4. Add pre-cooked noodles to bowl and ladle over hot broth, mushrooms, tofu, and vegetables. Top with beef slices and drizzle some of the cooking liquids over. Sprinkle with a garnish of green onion.

For more on the matsutake trade and the mushroom trail, check out this article from The Atlantic by Lawrence Millman, and this one from Whole Earth by David Arora.

The Bear’s Head

Check out this crazy looking fungus. From a distance it looks like a frozen waterfall. Close up you can see that all those little icicle-like projections are attached to arms, like the tentacles of an undersea creature. This is Hericium abietis, better known as the bear’s head mushroom. Other mushrooms in the Hericium genus include the lion’s mane (Hericium erinaceus) and the bear’s head tooth fungus (Hericium americanum). I usually find the bear’s head in old-growth forests, where it colonizes conifer stumps and logs and can be found fruiting in the same spot for several years. To harvest it, you slice off the appendages with a knife, careful to leave the attached stalk so it will fruit again.

I found this one while hiking in an ancient, moss-draped forest near Mt. Rainier with my friend Cora. On a day filled with edible mushrooms of various species, this one was the most spectacular. To give some perspective, the fungus in the photo above is about 18″ X 18″. Amazingly, we found it right in the middle of a trail where an old log had been cut to open a passage. How many hundreds of hikers and bikers had already brushed past this incredible mushroom without knowing they were rubbing elbows with a true delicacy of the forest? How many didn’t even stop to admire its ornate, even outlandish form? We left some for those who do notice such things.

The bear’s head is best simply sauteed in butter. Cook it longer and more gently (i.e. lower heat) than other mushrooms or it will be chewy. The taste is nutty, complex, a bit like cooked crab, as is the texture. Some mycophagists like to make faux crab cakes with it. Cora sauteed this one with both shallots and garlic and served it with a grilled halibut fillet topped with cherry tomato salsa.

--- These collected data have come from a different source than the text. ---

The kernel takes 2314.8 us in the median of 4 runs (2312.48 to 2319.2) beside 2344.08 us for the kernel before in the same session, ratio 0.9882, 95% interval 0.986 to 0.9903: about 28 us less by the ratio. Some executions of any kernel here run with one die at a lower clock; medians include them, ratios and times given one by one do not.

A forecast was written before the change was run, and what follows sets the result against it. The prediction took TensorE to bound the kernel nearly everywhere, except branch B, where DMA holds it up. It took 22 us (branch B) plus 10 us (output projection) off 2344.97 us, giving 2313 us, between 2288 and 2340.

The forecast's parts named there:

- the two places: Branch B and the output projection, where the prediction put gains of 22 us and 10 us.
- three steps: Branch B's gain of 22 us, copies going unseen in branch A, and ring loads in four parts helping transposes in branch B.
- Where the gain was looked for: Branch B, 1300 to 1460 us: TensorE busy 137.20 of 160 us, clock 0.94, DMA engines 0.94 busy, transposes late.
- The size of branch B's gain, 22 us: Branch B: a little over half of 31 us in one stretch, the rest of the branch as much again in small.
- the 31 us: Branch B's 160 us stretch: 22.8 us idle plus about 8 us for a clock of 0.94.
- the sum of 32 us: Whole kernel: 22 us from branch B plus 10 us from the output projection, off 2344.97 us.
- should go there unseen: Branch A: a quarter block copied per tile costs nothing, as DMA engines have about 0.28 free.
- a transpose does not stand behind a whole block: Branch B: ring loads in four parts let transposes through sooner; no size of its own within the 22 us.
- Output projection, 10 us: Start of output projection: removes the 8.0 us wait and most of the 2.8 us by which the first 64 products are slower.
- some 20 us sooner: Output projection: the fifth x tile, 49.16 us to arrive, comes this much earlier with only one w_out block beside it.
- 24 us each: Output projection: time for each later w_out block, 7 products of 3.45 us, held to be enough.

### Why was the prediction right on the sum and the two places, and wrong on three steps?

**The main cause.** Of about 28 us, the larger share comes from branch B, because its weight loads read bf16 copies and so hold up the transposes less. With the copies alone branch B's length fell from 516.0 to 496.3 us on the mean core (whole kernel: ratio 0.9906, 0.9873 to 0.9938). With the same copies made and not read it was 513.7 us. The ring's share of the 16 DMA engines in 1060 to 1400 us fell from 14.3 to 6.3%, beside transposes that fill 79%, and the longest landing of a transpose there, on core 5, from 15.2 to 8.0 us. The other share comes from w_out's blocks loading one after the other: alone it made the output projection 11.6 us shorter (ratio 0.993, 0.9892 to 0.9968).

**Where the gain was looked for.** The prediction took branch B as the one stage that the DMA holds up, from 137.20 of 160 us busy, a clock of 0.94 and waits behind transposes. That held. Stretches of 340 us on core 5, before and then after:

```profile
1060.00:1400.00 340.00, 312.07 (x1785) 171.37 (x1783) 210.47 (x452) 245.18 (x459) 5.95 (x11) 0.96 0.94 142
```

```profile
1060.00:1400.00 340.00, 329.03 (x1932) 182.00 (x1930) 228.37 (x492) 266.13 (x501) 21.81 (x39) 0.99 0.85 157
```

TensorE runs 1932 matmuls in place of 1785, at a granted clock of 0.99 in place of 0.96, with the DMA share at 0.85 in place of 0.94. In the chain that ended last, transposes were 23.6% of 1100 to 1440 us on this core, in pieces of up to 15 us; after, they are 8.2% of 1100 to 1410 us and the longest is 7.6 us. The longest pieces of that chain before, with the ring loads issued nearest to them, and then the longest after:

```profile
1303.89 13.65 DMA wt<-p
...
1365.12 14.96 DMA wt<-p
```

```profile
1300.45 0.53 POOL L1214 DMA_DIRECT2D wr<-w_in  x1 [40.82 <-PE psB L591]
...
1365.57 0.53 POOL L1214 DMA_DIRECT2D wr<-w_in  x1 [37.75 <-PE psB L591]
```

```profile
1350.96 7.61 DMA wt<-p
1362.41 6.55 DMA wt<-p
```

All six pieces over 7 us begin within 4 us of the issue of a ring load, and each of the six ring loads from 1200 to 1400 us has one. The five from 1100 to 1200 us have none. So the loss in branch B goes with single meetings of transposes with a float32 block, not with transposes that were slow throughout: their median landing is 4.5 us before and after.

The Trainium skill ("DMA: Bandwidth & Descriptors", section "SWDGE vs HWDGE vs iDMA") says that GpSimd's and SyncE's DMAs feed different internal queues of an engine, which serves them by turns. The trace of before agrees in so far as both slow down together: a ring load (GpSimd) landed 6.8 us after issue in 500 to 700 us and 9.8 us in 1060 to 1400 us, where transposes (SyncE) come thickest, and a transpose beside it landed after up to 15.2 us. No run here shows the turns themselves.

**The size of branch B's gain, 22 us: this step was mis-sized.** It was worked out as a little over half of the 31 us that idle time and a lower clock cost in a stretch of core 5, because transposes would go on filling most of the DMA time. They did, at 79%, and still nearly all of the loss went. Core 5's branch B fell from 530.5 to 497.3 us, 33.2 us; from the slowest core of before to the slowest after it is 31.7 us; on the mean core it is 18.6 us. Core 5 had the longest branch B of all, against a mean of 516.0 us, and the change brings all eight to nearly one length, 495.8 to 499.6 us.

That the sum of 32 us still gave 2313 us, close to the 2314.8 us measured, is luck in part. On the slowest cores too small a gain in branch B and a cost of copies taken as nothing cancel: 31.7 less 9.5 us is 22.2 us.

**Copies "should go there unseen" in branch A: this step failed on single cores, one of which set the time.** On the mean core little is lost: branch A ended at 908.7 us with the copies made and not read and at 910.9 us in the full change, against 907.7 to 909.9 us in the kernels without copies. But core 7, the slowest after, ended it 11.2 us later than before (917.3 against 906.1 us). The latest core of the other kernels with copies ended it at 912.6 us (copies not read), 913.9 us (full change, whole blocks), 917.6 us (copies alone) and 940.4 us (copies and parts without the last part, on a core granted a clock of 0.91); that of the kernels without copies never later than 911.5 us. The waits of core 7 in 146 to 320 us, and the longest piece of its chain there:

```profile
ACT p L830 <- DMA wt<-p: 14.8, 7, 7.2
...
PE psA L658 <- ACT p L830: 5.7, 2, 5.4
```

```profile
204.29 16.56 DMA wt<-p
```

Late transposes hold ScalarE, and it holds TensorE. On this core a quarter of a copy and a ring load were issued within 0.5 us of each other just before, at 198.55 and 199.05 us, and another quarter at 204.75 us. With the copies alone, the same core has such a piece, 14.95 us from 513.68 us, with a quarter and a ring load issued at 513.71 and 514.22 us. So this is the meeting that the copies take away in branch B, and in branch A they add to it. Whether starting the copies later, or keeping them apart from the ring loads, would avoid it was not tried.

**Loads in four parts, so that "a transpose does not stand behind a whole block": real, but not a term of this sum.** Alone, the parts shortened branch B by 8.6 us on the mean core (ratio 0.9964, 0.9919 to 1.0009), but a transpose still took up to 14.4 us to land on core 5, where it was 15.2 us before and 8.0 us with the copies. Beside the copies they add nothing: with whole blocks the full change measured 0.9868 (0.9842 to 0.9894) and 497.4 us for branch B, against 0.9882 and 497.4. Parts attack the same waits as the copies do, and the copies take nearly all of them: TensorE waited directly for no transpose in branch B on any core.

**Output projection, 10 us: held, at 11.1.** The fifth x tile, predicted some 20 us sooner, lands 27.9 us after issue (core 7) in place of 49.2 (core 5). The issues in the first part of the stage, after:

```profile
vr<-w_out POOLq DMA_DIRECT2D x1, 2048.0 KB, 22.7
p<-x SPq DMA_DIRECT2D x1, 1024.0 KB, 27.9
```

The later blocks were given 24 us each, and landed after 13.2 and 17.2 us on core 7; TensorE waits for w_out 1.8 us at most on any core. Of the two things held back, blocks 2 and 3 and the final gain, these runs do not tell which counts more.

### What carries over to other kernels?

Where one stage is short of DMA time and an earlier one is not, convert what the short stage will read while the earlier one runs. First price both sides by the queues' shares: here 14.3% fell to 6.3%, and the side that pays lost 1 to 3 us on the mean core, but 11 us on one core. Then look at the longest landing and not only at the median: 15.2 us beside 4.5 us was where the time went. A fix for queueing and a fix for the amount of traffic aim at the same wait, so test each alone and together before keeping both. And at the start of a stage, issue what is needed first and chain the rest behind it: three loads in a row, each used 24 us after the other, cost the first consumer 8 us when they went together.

Crustaceans of the Land: the Lobster Mushroom

THE LOBSTER mushroom (Hypomyces lactifluorum) is actually a combination of two fungi, with one parasitizing the other. In the PNW, the short-stemmed russula (Russula brevipes) is the host, a rather unexceptional mushroom. When parasitized by the lobster, however, it’s transformed into a day-glo orange delight, with firm white flesh and a slightly marine scent and taste. The lobster attacks while the host is still developing underground, sometimes twisting it into tortured shapes and covering the gills until they are nearly undefined, as you can see in the image above.

There are a couple of potential downsides to lobsters. First, depending on where they’re fruiting, they usually require lots of cleaning. The rough, parasitized surface collects duff and dirt like a magnet, and the strange shapes can sometimes trap soil deep in contorted clefts and cavities. Second, bugs like the mushrooms as much as we do. Slice open a lobster and you might be confronted with a maggot-riddled interior. Luckily, mine were almost entirely bug-free.

I like making the classic French dish duxelles with lobsters. The contrast of the outer orange and inner white looks almost like lump crab meat, and the taste of the lobsters is perfect for this dish. Duxelles was reputedly created by famous French chef François Pierre La Varenne (1615–1678), author of Le cuisinier françois and one of the first to codify French cuisine, in honor of his boss, Nicolas Chalon du Blé, marquis d’Uxelles.

Lobster Mushroom Duxelles

1 lb lobster mushrooms, cleaned and finely diced
1-2 shallots, finely diced
1/2 cup or more heavy cream
parsley, chopped
fresh herbs, chopped
cognac
butter
salt and pepper

Saute diced shallot in butter until translucent. Add lobsters and cook on medium-high until the mushrooms have expelled all their water, 5 to 7 minutes. Season with salt and pepper to taste. Deglaze with a splash of cognac. Slowly stir in cream along with whatever herbs you like and simmer until desired thickness. Garnish with chopped parsley.

Serve duxelles over thinly sliced baguette or mash into a paste for Beef Wellington and other recipes.